▶ [EXERCISE DETAILS] Locate the line that contains "L0_ffn_bs3: float32 [256]", then copy it and all later lines of the data below exactly, through the last one.

(GIVEN INFORMATION Opens)

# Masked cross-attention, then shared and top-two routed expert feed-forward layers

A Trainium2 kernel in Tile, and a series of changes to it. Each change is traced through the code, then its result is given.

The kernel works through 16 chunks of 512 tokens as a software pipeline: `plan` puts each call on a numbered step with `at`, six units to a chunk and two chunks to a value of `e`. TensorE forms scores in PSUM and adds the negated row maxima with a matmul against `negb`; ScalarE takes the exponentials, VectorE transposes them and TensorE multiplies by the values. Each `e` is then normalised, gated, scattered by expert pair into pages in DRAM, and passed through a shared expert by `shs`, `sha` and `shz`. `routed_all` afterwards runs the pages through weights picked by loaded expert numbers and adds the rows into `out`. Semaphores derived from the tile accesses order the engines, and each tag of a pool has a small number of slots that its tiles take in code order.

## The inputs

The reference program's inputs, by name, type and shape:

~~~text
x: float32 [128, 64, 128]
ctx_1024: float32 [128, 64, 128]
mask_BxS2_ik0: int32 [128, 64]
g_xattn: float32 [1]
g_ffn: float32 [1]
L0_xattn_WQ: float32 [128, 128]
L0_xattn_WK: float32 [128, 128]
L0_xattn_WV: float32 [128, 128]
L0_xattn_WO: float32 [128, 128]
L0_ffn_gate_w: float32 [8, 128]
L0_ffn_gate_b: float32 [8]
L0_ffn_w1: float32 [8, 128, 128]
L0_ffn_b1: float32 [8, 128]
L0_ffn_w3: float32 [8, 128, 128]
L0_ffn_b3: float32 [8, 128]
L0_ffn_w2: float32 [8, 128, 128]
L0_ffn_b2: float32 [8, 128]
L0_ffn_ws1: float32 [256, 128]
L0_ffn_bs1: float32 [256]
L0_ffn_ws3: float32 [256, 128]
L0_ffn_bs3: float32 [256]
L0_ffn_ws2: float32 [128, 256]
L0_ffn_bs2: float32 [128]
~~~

(GIVEN INFORMATION Closes)

▶ [OUTPUT]
L0_ffn_bs3: float32 [256]
L0_ffn_ws2: float32 [128, 256]
L0_ffn_bs2: float32 [128]
~~~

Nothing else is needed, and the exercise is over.